Dairies generate revenue along with increasing odor problem

Rebecca Boone
Associated Press The Spokesman Review

JEROME, Idaho _ John Beukers’ dairy is 64 times as large as it was when he first moved to Idaho nearly 30 years ago.

He started with 75 cows and one little barn. Now he has rows of buildings, acres of corn and 4,800 cows, each giving about 90 pounds of milk a day — not to mention the manure.

Beukers isn’t alone. Since 1979 the number of cows in south-central Idaho has increased nearly 380 percent, and dairy now generates more revenue than any other commodity in the state.

But some say that money comes at too high a cost.

"I grew up in Boise, so when I first moved to the country I thought it was the most wholesome, healthy lifestyle anyone could find," said Bert Redfern, now a Hailey resident and chairman of the Confined Animal Feeding Operation Accountability Project.

Redfern bought a home south of Buhl with her husband in 1980, picking the location because it was far from the large dairies springing up along the north side of the Magic Valley.

But nine years later a dairy moved into Redfern’s neighborhood and quickly grew from 300 to 3,000 cows.

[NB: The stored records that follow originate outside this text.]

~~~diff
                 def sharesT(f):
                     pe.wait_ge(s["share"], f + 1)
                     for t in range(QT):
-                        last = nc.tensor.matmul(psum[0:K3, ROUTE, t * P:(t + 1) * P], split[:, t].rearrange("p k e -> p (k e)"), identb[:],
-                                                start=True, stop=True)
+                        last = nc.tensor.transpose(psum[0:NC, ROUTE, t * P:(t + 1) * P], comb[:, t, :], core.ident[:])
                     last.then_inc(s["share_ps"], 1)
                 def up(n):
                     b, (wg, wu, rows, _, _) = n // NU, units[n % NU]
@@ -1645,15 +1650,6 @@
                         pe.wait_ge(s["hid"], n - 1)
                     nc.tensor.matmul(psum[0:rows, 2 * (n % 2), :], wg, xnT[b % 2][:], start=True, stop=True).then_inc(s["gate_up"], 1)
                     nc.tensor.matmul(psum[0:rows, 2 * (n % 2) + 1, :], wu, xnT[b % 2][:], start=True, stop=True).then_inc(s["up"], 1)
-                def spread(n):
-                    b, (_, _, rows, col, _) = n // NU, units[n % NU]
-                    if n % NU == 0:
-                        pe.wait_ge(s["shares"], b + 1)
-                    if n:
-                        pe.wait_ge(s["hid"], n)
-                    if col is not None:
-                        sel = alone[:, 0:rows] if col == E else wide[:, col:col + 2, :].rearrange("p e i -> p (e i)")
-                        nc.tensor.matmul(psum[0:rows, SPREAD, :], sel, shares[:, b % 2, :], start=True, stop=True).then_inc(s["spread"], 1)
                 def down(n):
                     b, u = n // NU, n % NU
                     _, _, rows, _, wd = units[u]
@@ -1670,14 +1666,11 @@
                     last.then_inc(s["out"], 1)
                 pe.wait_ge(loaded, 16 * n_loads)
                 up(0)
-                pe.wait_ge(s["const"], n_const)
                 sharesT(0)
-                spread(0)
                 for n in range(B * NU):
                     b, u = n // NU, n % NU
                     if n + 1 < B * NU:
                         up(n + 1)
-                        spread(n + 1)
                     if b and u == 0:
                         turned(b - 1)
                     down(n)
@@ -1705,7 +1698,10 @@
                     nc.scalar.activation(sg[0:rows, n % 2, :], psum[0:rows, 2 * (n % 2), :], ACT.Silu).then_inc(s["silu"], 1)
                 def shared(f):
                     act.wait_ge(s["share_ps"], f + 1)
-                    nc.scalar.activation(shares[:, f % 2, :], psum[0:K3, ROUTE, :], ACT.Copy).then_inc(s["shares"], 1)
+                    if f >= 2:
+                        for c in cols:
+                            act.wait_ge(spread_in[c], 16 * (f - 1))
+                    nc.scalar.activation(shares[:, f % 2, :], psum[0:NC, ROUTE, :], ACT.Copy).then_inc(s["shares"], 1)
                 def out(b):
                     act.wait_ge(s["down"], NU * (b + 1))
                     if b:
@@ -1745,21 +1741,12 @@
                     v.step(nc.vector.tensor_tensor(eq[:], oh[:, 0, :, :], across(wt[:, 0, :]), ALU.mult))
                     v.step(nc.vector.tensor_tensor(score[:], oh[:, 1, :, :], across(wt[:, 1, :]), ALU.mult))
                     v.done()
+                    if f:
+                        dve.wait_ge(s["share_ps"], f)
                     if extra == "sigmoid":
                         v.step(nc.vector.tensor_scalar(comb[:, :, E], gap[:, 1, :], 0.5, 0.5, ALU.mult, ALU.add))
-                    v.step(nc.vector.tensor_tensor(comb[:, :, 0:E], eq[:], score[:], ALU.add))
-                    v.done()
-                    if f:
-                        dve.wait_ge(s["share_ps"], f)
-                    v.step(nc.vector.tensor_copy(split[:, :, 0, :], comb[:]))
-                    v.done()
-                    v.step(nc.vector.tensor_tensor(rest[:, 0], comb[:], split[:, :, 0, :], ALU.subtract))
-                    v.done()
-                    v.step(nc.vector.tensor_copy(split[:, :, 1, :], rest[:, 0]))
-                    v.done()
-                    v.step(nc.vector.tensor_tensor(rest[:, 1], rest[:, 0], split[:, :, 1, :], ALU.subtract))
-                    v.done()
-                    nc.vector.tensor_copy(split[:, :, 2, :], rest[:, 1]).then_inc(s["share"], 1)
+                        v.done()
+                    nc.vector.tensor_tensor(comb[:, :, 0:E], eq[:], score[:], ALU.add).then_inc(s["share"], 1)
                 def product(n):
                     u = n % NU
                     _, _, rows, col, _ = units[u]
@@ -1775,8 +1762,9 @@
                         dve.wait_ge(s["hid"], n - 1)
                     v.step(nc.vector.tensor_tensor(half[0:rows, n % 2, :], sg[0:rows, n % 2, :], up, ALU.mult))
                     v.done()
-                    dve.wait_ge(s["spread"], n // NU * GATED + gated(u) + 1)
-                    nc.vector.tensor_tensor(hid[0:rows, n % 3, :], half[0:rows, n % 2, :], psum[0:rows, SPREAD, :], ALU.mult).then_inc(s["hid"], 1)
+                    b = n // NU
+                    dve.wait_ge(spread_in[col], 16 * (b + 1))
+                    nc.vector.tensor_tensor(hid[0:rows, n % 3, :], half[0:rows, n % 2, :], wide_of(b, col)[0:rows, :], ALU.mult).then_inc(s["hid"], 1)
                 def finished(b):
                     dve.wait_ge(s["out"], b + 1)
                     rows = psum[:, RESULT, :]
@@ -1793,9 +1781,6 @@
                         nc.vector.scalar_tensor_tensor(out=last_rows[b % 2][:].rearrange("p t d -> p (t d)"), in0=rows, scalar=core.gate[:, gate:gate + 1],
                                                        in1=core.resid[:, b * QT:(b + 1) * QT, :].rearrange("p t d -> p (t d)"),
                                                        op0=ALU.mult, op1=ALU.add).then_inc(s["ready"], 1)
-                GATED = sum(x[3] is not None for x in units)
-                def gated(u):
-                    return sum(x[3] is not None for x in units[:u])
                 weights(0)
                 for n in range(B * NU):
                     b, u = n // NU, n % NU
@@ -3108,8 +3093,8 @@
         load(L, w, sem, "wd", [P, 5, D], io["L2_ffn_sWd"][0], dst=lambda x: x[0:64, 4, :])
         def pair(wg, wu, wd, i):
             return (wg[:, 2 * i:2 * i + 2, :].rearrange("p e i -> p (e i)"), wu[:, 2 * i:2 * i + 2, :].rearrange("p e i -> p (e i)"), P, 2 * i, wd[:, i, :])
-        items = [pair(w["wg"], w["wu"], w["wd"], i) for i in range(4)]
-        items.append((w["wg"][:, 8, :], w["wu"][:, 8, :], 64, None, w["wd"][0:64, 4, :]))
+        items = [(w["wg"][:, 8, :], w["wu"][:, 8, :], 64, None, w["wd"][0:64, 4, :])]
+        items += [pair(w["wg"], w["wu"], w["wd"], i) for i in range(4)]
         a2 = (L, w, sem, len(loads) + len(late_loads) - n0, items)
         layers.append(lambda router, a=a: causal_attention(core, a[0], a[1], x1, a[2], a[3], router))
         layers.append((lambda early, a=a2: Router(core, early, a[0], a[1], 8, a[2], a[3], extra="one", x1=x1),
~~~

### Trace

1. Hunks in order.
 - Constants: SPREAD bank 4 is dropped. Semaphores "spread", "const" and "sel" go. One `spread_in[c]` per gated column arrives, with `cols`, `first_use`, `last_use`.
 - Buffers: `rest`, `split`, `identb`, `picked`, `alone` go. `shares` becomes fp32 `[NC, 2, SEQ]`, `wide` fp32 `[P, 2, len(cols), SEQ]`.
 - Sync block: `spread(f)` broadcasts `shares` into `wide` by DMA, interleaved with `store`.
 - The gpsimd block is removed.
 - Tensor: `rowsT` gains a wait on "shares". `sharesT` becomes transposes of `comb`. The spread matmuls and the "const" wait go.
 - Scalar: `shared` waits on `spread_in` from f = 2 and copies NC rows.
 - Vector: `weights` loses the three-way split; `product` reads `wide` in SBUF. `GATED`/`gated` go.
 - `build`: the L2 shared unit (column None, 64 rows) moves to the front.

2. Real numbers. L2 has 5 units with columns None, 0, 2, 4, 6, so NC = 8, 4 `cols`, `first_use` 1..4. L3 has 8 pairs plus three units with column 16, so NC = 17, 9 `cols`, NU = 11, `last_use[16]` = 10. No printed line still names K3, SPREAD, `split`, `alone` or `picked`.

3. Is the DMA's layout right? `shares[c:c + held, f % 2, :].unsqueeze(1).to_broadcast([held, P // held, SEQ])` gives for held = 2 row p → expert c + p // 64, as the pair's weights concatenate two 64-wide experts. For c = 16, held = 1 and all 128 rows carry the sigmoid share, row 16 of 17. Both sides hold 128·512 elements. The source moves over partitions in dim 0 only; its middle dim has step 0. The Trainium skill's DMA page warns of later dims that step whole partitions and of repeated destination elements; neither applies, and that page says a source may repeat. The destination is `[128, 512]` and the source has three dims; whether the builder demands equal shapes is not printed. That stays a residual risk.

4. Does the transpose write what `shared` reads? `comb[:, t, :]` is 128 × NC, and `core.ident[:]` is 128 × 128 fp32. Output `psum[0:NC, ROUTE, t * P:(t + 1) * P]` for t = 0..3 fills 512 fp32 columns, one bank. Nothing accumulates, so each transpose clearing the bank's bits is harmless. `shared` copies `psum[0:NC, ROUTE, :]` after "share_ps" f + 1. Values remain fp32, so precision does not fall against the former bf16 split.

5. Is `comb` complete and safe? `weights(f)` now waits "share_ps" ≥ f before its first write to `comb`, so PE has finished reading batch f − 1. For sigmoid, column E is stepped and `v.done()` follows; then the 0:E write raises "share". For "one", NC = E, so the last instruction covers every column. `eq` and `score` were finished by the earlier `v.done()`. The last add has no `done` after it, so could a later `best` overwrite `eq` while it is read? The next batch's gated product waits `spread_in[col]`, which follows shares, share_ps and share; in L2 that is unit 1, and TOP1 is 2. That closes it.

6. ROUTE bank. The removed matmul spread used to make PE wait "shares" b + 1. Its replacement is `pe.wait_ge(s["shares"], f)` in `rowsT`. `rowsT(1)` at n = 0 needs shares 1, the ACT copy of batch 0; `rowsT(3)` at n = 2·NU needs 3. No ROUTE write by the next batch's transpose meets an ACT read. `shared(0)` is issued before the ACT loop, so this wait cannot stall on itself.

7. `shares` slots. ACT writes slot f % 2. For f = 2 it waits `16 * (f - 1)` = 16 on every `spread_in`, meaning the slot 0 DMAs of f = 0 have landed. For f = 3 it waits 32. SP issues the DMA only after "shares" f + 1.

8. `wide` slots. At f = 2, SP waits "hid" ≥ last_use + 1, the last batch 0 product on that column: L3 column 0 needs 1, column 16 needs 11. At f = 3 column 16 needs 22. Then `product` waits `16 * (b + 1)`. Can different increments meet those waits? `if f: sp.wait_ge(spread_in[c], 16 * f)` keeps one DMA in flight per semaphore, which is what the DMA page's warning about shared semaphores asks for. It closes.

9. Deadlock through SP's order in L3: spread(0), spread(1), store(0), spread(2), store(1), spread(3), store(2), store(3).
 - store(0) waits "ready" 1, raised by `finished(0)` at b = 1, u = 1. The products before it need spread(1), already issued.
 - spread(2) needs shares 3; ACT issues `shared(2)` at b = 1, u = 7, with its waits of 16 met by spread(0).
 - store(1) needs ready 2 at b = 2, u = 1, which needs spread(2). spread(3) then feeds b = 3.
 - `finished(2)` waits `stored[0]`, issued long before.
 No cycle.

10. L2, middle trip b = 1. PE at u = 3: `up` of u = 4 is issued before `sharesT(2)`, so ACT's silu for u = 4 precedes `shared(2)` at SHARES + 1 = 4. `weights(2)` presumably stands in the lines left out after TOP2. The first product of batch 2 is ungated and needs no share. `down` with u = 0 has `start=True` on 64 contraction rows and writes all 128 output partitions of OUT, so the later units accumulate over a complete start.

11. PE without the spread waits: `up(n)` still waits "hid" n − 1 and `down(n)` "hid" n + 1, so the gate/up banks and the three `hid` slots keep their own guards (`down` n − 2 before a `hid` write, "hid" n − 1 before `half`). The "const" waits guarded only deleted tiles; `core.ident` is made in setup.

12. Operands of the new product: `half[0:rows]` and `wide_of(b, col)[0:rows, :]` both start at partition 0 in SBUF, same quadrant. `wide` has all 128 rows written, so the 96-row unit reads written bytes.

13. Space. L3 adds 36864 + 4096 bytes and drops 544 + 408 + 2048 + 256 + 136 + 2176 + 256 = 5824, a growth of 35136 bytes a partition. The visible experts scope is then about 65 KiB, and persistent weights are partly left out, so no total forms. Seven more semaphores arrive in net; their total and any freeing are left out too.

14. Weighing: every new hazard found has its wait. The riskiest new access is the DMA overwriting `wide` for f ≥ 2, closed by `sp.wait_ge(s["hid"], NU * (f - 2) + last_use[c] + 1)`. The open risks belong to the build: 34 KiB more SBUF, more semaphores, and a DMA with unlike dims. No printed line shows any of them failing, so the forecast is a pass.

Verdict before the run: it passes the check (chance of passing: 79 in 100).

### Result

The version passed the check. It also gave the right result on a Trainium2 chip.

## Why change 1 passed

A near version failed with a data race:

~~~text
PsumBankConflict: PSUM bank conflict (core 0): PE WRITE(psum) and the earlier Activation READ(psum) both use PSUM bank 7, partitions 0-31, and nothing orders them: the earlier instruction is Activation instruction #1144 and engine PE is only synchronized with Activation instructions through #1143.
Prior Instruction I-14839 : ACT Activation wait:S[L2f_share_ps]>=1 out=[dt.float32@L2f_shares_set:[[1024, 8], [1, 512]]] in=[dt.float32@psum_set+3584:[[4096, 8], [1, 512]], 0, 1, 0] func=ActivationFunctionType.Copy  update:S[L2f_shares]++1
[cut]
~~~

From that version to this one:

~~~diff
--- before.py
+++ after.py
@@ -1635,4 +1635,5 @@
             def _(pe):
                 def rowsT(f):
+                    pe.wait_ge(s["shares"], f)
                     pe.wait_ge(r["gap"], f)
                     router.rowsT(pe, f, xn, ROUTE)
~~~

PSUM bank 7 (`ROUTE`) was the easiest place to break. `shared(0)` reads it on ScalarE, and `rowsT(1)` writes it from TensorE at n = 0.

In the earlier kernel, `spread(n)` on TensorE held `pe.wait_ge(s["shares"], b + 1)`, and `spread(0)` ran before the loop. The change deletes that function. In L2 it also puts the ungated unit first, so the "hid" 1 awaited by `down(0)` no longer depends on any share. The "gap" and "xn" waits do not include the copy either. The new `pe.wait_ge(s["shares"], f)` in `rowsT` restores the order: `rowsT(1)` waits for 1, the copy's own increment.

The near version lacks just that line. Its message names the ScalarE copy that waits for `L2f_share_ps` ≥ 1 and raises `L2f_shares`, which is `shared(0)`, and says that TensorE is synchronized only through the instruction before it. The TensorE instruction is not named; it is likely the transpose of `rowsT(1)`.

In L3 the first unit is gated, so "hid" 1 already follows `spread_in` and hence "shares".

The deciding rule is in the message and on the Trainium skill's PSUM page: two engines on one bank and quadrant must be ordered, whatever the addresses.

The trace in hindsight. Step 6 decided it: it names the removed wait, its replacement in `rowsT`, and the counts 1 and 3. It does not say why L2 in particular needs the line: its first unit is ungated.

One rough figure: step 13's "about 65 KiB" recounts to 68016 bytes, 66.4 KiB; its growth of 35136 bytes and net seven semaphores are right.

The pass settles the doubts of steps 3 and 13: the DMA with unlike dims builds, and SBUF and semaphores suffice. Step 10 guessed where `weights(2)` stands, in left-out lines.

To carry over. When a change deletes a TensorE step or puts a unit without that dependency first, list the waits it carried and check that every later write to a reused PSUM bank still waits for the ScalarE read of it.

Eventually, Redfern claimed, the overpowering smell of cow manure and concerns about water safety drove her from the neighborhood and into grass-roots activism against the dairy industry.

"It’s very difficult and very costly to point the finger at what seems to be the problem and prove it," Redfern said. "It’s frustrating for neighborhoods."

It’s frustrating for dairymen too, said Beukers. His dairy — like the dairy in Redfern’s old neighborhood — has been the subject of complaints from neighbors to state oversight agencies.

In an effort to reduce odor and pollution from cow waste, Beukers will soon build the state’s first anaerobic digester, a machine designed to turn the methane from manure into electricity.

"These animals don’t care what it smells like. They’re not going to give me one drop more of milk if I do a real nice job," Beukers said. "I feel bad because I haven’t kept my promise to my neighbors even though I’m trying to reduce the smell. It’s new to us, too, and it’s frustrating."

Odor complaints against dairies increased as more people moved to rural areas, he said, and as industry competition forced dairy owners to expand to survive.

"Really this whole odor and manure handling issue is fairly new," Beukers said. "Human sewage treatment doesn’t cross over very well to cow manure, and at this point we’re still using Band-Aids."

Meanwhile, he said, dairies have become the backbone of Idaho’s agriculture industry. All those cows must eat, and Beukers’ 4,800 cattle eat nearly 14,000 acres of corn a year. Though he grows much of the feed, he also buys corn from local farmers.

"That’s what’s really made farming in this community work. Potatoes are going by the wayside. Beans are not doing that well. But dairies have been really good for farmers in the area," he said.

Indeed, the potato state now earns more money from its raw milk used to produce cheese. Raw milk has outpaced potato revenue by millions of dollars.

In 1985, milk brought in nearly $289 million, while potatoes earned about $348 million. By 2001, revenues from milk reached more than $1 billion, almost double the revenue from potatoes at $551 million.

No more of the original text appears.